Probably true, generally. Many of the models at my Art School (Edinburgh)
were ex-students sort of "in between" study and work, and so they were all
used to the conventions. One of the amusing things was at that time the male
models had to wear a posing pouch (work it out for yourselves) in order not
to shock the "sweet young things" who were drawing from them! Full male
nudity only in a male-only class! This did not bother either the male or the
female models, but there were frequent protests from the female students.

>As Susan Sontag says, old age is "ob-scene" or off-scene, a still
> great tabu in the art world.

Not for drawing, or at least it should not be; life drawing is an analytical
challenge which pulls together the eye's understanding of form and the
hand's ability express it- the age or shape of the model is irrelevant to
this.

Photography, though, is something different- it is far more immediate in its
impact. Sontag says that it is "stencilled off the real" and though I have
my issues with her, I agree with that. The sexual message that is
transmitted when one is confronted with a naked person- particularly one in
a sexually reinforcing pose or context- is carried very forcibly in
photography, which is of course why photography is such an effective medium
for porn. The drawings in Japanese Pillow Books or in the "I Modi", though
no less explicit than the most brazen modern XXX have a different, less
startling effect, perhaps a patina of acceptability from being at one
remove.

The very nature of the photograph- the fact that we take it as legal tender
for reality- means that the viewer is forced to look inside themself to
analyse their own response- if you are turned off by a picture of two naked
elderly people kissing, the question should be "What is it in me that is
upset by that?", not "Why are they doing that, it upsets me?" Painting just
does not put us in this position- we can distract ourselves too easily with
the brushwork, the use of colour, the line.
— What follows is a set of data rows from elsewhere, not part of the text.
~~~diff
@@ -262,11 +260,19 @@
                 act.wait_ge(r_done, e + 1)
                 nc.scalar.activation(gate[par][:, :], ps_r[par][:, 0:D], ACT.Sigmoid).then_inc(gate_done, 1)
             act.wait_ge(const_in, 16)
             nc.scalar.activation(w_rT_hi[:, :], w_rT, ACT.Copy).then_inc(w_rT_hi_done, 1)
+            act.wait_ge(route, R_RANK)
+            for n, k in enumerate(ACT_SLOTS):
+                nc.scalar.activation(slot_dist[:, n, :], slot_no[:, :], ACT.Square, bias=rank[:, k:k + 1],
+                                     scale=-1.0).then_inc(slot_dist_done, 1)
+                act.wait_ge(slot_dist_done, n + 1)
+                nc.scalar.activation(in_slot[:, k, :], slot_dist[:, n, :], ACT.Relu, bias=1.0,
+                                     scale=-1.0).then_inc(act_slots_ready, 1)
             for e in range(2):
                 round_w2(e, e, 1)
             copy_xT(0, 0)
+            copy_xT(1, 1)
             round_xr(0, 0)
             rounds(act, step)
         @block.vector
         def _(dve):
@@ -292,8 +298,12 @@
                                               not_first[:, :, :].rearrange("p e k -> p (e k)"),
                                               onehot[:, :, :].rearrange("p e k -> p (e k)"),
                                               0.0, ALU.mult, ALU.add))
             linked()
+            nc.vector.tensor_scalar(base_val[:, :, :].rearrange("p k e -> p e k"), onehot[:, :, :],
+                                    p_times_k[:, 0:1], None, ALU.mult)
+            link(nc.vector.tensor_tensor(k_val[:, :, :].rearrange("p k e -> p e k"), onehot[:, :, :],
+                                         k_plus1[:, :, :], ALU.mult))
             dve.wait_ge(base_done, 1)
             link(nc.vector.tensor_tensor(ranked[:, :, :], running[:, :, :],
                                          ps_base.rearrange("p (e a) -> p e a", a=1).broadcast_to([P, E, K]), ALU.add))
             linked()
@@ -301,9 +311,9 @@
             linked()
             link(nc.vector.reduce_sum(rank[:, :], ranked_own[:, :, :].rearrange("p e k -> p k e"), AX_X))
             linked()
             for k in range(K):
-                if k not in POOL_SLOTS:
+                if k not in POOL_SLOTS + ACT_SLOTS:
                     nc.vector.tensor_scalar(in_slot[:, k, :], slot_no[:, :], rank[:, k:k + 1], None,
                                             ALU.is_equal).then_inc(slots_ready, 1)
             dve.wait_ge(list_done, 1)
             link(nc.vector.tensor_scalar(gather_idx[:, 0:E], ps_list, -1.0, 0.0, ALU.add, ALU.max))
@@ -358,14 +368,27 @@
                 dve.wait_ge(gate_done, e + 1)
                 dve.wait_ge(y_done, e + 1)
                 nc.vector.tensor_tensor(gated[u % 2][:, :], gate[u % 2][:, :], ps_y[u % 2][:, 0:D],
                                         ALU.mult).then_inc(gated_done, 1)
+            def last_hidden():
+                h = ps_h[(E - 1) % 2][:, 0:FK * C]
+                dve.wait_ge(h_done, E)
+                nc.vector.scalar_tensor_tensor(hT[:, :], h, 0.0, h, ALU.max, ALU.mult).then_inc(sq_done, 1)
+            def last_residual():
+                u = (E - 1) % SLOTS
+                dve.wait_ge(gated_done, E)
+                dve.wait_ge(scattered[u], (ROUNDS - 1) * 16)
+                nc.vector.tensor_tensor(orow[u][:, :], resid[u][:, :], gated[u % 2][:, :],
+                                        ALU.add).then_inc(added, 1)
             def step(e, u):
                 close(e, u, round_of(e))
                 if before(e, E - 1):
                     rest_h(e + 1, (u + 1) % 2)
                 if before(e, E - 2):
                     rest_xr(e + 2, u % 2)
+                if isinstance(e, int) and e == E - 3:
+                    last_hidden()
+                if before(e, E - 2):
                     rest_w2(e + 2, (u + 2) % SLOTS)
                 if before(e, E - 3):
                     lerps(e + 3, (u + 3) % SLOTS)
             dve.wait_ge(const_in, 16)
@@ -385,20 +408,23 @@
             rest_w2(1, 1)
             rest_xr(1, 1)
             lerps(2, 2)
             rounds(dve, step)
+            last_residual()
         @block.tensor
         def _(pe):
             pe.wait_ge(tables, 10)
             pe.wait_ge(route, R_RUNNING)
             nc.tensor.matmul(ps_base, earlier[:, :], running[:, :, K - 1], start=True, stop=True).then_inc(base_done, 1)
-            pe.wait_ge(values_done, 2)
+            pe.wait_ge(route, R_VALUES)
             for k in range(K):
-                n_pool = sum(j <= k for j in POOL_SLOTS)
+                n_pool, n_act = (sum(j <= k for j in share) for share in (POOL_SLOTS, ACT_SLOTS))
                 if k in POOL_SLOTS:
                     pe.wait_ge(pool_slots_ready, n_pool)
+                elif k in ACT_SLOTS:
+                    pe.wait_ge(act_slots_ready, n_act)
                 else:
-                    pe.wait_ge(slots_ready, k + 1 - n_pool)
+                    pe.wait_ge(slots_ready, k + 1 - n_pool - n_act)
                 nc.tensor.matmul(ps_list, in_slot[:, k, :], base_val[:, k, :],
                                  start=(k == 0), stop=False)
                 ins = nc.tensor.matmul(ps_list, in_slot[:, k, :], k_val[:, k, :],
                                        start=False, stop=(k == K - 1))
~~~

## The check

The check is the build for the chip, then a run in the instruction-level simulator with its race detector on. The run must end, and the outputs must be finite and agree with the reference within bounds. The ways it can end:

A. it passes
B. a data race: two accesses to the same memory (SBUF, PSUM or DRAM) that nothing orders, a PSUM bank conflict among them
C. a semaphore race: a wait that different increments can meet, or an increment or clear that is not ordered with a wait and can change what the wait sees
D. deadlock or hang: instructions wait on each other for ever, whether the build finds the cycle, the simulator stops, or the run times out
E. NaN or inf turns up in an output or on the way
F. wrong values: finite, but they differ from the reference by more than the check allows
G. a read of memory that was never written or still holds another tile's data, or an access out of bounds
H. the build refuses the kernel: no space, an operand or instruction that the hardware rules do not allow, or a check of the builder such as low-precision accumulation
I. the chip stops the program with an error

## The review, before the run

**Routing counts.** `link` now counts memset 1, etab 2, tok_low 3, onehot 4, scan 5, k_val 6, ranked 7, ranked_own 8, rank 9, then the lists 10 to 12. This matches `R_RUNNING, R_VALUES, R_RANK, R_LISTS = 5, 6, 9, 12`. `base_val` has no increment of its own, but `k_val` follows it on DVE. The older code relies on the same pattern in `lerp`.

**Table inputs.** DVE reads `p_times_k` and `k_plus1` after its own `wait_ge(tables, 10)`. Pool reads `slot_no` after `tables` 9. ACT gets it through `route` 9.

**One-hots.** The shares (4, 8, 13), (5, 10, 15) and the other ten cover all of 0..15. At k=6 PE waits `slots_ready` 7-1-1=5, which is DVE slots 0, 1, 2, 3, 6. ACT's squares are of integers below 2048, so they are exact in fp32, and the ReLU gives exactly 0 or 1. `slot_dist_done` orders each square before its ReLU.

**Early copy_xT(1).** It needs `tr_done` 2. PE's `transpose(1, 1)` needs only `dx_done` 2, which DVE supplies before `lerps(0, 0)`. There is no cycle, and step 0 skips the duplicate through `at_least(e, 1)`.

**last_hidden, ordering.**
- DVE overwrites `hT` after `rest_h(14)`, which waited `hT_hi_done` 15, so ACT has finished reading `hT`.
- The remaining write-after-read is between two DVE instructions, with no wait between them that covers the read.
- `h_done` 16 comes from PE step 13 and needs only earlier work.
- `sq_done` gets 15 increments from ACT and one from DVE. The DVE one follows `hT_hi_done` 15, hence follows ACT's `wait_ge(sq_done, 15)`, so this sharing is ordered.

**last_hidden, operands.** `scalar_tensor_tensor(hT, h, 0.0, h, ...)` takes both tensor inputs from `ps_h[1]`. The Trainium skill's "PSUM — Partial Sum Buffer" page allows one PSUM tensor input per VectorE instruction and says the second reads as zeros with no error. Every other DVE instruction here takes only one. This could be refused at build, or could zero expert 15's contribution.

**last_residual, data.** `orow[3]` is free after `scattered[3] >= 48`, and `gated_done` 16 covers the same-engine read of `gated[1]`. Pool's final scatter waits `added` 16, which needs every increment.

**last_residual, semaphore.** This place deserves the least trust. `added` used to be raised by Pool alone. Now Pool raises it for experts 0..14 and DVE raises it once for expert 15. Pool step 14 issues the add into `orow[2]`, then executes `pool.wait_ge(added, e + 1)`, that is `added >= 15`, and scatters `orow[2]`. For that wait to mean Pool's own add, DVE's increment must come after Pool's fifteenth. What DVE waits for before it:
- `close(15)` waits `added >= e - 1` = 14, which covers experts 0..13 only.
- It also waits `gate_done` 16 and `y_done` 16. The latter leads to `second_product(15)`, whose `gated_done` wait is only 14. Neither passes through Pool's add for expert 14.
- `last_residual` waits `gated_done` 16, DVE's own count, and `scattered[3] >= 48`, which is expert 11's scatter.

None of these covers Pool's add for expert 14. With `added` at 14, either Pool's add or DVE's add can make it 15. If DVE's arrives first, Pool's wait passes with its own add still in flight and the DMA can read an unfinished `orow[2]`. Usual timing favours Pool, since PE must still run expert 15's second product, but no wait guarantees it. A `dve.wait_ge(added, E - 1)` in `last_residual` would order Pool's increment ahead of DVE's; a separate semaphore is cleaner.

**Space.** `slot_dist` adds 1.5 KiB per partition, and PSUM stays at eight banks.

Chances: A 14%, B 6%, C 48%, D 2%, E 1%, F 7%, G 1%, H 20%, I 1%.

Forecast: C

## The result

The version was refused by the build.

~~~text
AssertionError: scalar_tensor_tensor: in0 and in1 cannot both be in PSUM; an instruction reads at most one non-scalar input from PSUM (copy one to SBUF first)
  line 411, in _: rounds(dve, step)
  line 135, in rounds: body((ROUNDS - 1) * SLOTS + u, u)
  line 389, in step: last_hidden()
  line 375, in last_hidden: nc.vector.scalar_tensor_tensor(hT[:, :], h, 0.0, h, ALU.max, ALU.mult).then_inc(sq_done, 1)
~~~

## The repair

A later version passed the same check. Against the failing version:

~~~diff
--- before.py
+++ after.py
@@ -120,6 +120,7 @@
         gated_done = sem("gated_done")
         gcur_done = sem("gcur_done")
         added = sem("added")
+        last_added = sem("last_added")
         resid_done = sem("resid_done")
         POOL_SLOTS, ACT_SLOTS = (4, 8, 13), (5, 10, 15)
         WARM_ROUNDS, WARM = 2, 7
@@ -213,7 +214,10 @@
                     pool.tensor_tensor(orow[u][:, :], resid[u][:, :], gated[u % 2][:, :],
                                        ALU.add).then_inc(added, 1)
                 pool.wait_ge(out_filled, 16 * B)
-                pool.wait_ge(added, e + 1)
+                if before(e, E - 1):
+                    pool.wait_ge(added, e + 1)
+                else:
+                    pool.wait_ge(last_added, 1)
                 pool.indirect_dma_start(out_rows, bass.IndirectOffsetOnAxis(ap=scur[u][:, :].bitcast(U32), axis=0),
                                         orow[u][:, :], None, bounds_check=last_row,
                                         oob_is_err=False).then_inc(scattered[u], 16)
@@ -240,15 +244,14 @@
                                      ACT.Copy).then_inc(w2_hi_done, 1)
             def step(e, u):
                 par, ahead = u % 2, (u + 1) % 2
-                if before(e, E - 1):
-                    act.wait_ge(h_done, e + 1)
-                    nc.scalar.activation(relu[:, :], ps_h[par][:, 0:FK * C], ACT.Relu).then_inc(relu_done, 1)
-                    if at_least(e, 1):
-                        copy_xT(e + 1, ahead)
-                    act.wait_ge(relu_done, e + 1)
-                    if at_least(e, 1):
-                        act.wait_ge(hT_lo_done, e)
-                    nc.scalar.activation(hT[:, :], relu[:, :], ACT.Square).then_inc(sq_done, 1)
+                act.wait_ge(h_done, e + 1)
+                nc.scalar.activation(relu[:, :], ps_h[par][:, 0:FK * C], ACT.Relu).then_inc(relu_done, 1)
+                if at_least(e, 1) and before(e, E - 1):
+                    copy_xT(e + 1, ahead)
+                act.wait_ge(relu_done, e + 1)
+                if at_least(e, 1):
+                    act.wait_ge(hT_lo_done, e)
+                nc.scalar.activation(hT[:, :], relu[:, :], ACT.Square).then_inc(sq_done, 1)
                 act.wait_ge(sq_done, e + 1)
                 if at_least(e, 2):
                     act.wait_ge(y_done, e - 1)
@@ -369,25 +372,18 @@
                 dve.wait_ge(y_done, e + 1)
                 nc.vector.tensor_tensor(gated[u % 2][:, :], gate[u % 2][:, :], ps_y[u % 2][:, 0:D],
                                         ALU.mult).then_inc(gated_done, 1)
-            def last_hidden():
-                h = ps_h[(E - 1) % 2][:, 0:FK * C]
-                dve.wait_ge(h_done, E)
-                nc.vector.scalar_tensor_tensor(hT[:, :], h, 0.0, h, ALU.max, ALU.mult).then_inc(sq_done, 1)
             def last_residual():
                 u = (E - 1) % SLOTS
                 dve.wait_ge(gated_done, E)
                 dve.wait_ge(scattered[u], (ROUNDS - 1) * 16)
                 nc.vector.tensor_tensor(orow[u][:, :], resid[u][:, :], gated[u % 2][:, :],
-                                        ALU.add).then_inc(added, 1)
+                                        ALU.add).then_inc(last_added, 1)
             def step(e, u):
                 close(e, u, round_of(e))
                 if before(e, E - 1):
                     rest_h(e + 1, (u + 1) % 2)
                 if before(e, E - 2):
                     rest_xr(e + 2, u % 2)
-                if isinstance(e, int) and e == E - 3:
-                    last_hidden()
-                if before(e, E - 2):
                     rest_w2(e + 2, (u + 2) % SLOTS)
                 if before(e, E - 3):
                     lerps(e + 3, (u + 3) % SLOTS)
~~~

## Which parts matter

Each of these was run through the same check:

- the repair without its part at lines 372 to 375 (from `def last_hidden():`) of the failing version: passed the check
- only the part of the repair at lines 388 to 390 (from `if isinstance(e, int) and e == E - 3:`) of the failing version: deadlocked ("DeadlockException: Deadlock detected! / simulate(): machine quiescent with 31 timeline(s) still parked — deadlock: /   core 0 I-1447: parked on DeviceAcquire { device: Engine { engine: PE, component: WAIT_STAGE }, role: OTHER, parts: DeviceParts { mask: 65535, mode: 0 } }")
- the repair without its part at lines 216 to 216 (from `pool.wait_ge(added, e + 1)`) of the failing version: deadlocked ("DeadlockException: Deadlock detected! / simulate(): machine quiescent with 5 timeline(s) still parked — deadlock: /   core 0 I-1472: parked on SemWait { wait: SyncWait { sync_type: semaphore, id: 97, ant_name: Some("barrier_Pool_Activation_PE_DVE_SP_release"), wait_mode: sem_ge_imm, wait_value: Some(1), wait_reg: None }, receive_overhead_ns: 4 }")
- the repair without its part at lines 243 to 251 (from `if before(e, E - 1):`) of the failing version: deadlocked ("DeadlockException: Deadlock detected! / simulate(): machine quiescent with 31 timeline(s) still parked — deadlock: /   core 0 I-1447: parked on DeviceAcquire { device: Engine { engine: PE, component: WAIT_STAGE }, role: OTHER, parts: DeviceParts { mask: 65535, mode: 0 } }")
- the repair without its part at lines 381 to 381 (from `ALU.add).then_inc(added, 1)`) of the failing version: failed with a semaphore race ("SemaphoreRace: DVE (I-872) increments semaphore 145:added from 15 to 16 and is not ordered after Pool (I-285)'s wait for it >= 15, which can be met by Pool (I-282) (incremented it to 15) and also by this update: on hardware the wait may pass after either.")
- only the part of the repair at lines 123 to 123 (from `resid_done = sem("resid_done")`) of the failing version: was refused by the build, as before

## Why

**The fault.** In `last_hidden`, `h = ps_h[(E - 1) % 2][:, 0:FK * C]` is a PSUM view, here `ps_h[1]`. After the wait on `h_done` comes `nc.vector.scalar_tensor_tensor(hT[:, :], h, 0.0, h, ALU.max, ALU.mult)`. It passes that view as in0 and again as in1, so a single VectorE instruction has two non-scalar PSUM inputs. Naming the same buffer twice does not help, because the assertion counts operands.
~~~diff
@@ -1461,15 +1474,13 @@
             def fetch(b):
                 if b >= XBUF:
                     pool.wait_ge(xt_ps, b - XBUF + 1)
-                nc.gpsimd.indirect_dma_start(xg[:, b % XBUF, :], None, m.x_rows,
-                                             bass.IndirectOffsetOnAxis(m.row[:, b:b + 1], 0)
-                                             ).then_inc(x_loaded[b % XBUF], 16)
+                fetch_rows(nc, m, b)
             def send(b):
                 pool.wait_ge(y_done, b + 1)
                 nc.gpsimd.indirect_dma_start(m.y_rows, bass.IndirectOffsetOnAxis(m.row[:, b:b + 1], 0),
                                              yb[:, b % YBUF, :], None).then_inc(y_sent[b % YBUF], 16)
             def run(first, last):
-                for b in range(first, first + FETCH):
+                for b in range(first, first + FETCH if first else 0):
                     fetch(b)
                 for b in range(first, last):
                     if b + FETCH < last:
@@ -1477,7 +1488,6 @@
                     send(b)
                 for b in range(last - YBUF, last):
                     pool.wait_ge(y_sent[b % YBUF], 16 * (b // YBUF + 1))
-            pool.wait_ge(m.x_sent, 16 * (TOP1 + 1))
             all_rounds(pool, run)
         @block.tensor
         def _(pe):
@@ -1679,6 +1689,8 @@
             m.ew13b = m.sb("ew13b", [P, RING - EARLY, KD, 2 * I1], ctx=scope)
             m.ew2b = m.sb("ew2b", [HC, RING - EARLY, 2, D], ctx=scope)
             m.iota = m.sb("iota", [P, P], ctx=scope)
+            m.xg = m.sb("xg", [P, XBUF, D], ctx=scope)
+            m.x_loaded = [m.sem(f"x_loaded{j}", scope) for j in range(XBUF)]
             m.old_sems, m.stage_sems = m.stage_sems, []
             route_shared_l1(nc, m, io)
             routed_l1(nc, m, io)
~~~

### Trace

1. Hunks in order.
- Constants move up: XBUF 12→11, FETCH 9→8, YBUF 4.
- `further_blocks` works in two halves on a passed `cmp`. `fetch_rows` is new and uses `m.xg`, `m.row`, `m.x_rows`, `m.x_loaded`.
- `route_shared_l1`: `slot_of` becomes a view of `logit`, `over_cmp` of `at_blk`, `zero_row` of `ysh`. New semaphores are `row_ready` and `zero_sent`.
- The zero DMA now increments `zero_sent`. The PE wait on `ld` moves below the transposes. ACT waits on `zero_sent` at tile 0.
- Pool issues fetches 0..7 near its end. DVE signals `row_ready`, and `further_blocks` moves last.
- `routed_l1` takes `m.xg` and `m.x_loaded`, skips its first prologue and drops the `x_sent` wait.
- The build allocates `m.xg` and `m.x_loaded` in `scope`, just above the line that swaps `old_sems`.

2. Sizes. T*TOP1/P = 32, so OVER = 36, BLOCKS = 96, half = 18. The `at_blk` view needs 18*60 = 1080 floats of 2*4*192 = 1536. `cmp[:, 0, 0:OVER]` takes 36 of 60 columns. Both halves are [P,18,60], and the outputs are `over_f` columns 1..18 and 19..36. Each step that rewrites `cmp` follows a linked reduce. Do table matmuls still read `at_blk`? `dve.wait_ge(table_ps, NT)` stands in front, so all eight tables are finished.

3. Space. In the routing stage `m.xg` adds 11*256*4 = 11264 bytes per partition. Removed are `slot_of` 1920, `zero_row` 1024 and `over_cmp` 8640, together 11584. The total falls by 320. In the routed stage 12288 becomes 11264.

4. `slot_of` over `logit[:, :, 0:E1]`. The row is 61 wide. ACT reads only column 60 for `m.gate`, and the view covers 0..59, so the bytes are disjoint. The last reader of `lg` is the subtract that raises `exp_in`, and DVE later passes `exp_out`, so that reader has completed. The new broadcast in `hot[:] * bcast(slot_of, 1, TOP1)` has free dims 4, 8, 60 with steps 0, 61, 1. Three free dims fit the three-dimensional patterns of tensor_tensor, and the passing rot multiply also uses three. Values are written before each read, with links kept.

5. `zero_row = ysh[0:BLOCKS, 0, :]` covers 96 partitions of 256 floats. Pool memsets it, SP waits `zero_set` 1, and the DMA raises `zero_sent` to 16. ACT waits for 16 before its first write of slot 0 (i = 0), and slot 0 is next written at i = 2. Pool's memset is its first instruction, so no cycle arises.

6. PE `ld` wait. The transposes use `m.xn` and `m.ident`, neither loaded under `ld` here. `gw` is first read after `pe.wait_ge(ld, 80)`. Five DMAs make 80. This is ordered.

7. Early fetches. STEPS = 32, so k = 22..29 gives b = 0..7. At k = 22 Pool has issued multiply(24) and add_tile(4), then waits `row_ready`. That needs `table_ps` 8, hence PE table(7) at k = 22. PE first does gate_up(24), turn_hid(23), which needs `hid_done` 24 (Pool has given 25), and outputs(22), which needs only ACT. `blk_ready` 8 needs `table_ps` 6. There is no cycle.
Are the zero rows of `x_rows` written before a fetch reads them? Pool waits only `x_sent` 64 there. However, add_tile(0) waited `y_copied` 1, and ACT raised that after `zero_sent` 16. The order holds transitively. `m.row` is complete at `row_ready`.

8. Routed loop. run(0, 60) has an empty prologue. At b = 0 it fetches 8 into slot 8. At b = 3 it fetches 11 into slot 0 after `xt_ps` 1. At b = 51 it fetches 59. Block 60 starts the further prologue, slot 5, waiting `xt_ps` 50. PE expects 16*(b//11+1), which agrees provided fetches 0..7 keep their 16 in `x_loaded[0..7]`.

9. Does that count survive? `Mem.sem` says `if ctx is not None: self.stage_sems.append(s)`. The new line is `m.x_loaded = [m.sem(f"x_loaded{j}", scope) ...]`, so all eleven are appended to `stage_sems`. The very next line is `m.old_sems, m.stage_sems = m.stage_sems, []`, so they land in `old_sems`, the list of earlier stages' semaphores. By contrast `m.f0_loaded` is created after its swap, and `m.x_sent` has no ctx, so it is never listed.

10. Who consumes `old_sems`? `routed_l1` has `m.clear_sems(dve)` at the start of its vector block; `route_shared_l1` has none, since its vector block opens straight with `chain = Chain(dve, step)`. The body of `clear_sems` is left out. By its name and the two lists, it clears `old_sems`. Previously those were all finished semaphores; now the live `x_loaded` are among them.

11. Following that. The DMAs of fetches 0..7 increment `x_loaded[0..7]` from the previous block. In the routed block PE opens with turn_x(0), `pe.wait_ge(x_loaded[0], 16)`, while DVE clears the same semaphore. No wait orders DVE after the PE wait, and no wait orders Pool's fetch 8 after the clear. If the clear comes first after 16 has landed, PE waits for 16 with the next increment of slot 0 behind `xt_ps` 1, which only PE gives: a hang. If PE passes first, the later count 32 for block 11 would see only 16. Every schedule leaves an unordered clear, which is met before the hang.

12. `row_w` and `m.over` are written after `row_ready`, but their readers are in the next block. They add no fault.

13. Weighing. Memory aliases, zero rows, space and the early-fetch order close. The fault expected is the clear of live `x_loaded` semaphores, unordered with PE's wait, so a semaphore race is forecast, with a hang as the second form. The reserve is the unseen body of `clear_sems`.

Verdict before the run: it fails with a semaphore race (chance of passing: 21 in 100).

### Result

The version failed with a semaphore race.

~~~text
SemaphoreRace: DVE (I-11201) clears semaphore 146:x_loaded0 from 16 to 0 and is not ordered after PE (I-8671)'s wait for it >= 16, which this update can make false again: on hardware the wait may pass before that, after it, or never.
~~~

I think, FWIW, that we in the West live in a society where youth and beauty
are over-idolised- but it is not the artists at fault here, but the
advertisers and media manipulators who ruthlessly exploit the imagery to
their own ends. There is no shame in celebrating the beauty of an 18-year
old girl in the first flush of womanhood- provided we accord the same
respect to her when she is older.

At lunch today I discussed this with my wife, and expressed my own point of
view that women (we were looking at pictures of her) get more attractive as
they mature, not less; and why should this not be true for men too? I think
it depends on where you are standing.

As a last thought on this already OT and getting more so thread, do you
remember "The Graduate"? Why were we supposed to be shocked that Hoffman
fell for the glamourous, experienced, doubtless skilled woman played by the
wonderful Anne Bancroft? Why were we supposed to find this relationship
"improper" and his relationship with the daughter- played as a naive,
"innocent" and compliant young girl- "proper"? Was it because the Bancroft
character, being older and more powerful, yet a woman, was in control of the
relationship? This is a more telling case than any number of youthful
blondes exposing their anatomy on Page Three.